Я пошла вместо мамы уборщицей и сторожем. Начальство мне выговаривало: пол плохо моешь. Нужно было ножом отскабливать половицы добела. У меня не было ни хлебных карточек, ни зарплаты. Единственно - люди приходили в контору дежурить. Если кто не хотел оставаться на ночь, я его замещала, за это мне приносили тарелку щей или несколько картофелин. Там же был военкомат, и мне поручали разносить повестки и похоронки -извещения о гибели солдат на фронте. Читать я не умела, но цифры знала и, глядя на них, соображала, куда идти. Часто мне говорили, что такие-то там не живут, и я не спорила. Потом в военкомате объясняли, что по тому адресу все-таки живет родня погибшего. До ноября я кое-как перебивалась, потом начались морозы, и меня сдали в детдом.

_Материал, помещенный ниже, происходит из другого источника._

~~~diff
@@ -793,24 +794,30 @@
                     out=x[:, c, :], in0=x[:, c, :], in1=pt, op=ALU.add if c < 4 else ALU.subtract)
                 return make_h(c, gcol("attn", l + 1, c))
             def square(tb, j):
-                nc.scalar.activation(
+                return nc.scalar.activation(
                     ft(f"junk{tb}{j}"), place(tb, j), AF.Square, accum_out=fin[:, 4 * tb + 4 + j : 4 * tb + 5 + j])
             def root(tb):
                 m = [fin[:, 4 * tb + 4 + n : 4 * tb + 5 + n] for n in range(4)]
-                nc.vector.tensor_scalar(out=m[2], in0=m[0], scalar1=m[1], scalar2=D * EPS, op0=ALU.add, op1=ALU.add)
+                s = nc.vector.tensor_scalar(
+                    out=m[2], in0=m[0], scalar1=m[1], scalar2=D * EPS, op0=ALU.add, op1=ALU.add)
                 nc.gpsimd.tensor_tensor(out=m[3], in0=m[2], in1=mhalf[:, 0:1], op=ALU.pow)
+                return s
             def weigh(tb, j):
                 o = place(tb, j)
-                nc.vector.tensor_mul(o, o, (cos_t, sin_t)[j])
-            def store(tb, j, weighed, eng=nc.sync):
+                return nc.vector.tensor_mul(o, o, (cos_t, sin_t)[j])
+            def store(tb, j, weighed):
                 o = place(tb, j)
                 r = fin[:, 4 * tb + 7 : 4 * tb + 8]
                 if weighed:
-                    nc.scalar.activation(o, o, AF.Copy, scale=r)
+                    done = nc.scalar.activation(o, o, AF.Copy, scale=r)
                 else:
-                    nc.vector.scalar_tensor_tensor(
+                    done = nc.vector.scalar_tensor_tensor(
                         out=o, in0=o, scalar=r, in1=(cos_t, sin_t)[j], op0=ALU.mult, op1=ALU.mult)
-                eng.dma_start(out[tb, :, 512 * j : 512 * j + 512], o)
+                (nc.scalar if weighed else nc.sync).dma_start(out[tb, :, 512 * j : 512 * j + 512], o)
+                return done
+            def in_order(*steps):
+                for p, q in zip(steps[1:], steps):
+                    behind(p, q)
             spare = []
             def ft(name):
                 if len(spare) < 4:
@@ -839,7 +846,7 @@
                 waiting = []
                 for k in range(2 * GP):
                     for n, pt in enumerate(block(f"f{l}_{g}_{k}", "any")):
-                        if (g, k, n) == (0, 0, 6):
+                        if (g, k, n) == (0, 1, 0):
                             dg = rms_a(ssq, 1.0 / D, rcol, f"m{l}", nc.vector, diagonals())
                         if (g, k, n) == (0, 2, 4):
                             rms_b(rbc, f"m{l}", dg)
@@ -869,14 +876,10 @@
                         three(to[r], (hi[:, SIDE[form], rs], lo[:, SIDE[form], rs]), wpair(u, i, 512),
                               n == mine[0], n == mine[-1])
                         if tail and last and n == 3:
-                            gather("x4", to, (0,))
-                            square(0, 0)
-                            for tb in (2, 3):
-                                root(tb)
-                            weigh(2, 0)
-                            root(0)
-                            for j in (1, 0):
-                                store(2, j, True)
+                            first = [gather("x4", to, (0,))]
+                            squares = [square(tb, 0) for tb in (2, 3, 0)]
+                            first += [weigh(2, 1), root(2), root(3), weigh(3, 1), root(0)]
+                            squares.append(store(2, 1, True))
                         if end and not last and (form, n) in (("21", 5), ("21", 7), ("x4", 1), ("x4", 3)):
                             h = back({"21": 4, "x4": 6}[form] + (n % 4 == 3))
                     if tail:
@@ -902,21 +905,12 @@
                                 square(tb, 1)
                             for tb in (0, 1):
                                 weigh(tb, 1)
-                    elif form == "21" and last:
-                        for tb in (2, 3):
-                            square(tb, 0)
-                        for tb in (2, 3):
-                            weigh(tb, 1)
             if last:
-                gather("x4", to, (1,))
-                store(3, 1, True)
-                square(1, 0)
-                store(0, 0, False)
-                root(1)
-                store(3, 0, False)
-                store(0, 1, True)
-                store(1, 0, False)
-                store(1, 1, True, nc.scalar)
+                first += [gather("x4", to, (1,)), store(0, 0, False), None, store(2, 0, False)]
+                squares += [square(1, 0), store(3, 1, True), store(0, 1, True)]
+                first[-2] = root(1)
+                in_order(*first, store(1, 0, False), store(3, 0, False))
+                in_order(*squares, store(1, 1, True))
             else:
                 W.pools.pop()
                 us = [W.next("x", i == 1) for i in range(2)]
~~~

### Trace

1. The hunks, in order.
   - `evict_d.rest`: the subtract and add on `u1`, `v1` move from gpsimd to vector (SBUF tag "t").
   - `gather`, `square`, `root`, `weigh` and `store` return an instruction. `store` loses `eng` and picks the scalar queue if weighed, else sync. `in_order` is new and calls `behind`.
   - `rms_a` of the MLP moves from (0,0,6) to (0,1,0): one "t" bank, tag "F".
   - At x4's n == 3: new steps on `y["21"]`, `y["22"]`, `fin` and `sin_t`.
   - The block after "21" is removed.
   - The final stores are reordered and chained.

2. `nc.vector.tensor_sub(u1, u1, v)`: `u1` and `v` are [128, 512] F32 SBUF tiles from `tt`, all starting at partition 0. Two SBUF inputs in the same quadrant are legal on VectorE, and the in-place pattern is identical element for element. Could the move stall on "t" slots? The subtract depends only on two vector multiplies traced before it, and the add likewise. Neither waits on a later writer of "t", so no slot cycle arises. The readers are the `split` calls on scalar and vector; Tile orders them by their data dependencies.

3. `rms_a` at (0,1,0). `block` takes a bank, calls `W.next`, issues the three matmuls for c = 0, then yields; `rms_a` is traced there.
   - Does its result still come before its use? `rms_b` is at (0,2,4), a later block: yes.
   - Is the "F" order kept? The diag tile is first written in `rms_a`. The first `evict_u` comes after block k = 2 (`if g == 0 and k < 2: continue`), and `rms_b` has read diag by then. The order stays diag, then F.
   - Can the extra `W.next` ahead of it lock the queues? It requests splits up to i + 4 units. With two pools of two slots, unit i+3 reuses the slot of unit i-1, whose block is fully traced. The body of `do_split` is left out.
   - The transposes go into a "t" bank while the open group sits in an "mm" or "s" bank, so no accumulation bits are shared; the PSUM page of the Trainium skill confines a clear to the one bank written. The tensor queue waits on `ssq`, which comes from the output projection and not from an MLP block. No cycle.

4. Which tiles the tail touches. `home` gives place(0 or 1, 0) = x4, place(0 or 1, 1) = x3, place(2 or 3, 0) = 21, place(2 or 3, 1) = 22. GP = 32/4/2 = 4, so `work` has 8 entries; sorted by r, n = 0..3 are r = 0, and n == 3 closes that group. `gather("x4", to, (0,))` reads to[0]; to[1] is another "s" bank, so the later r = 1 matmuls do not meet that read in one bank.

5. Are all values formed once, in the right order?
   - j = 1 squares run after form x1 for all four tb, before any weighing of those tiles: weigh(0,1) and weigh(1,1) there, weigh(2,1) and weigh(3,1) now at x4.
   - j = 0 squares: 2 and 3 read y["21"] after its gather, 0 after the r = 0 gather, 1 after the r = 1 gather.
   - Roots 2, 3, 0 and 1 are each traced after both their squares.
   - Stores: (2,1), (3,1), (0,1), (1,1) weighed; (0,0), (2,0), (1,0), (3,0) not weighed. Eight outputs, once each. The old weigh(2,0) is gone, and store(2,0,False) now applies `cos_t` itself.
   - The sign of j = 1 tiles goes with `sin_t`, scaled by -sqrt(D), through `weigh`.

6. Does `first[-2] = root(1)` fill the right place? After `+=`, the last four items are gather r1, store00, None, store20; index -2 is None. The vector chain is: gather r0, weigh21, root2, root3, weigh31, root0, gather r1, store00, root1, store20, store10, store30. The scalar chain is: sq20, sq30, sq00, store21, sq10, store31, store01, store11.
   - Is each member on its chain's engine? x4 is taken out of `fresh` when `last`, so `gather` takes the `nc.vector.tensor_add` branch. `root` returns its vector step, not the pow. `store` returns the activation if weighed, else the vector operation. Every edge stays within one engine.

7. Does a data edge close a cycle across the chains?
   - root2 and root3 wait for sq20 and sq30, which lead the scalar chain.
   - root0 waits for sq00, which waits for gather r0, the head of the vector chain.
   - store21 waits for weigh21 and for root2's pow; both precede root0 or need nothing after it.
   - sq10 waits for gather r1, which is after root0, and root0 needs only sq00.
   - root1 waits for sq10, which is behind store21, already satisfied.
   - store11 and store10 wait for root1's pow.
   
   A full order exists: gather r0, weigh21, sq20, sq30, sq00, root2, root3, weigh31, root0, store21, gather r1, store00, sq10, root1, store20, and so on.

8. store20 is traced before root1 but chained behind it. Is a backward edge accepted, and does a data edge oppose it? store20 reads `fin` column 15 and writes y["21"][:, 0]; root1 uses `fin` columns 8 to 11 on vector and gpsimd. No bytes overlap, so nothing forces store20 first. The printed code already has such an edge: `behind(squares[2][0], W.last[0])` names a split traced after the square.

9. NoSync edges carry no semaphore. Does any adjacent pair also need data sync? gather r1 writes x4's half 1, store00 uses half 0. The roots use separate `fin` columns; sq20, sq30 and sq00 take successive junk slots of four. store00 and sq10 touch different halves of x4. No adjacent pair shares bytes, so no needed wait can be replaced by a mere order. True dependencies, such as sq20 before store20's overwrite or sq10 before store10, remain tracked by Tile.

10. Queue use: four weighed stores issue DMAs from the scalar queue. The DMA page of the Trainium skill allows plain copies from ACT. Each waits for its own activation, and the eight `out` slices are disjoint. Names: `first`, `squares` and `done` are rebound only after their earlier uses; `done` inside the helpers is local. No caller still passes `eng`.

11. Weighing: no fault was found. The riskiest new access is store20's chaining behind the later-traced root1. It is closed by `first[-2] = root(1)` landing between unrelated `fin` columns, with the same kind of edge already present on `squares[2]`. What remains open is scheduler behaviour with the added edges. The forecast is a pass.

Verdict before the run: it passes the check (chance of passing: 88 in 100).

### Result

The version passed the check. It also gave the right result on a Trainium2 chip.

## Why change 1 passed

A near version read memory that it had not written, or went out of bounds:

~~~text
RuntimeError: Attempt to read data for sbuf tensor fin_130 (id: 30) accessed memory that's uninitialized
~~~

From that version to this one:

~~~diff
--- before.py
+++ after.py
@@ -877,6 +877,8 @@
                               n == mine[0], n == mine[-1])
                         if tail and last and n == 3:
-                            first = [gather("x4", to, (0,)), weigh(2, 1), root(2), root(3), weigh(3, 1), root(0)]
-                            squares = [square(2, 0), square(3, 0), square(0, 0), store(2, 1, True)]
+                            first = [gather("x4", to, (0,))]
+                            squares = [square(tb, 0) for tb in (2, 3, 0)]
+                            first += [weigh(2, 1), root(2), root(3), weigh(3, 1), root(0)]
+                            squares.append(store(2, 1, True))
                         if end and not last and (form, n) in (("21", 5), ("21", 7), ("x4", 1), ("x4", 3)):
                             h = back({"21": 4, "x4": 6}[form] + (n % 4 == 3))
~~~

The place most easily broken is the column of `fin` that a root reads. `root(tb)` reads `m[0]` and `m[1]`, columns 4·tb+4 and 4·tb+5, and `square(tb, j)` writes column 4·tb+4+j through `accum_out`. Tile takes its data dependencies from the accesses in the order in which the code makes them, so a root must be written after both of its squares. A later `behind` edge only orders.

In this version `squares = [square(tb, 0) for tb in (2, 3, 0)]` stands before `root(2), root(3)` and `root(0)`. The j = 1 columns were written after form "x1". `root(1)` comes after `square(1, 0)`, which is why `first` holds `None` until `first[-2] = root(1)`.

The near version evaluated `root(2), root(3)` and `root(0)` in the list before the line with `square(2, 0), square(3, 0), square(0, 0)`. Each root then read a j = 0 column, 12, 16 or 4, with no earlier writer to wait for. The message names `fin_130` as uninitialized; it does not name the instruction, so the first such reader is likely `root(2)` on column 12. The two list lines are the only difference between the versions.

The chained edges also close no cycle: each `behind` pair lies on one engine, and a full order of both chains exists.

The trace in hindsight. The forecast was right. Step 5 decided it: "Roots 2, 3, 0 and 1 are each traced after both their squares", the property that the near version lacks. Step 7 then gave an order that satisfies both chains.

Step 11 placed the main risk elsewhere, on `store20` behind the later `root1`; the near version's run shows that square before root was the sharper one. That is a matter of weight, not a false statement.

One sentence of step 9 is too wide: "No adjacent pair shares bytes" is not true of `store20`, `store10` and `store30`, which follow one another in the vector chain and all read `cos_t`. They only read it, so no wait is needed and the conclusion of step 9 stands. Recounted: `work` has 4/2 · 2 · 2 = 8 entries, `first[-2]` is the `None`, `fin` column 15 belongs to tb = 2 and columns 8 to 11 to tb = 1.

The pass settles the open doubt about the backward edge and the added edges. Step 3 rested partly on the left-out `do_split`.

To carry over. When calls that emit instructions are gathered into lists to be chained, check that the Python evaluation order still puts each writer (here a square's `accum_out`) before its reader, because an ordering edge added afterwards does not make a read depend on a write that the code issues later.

После смерти мамы сначала меня брать в детский дом отказывались, поскольку я уже считалась работницей. В детдоме в первое время я не поднималась с кровати - сил вовсе не было. Первое, что помню, - мне принесли суп и макароны-«звездочки», и хлеб. Я суп съела, до хлеба и макарон не дотронулась. Санитарка спрашивает: ты почему не ешь хлеб, макароны? Я отвечаю - а что же я буду есть вечером? «Ешь, дурочка, вечером будет другое на ужин». Там меня вернули к жизни: кормили три раза в день, норма хлеба 500 граммов. Пришлось работать и там - дети сами многое делали, при детдоме было подсобное хозяйство, огород -вскапывали грядки, сами сеяли, сами пололи. Мне пришлось пасти коров, там их было почти 60, и 20 из них я пасла. Дойные были не все, доились только 10-20.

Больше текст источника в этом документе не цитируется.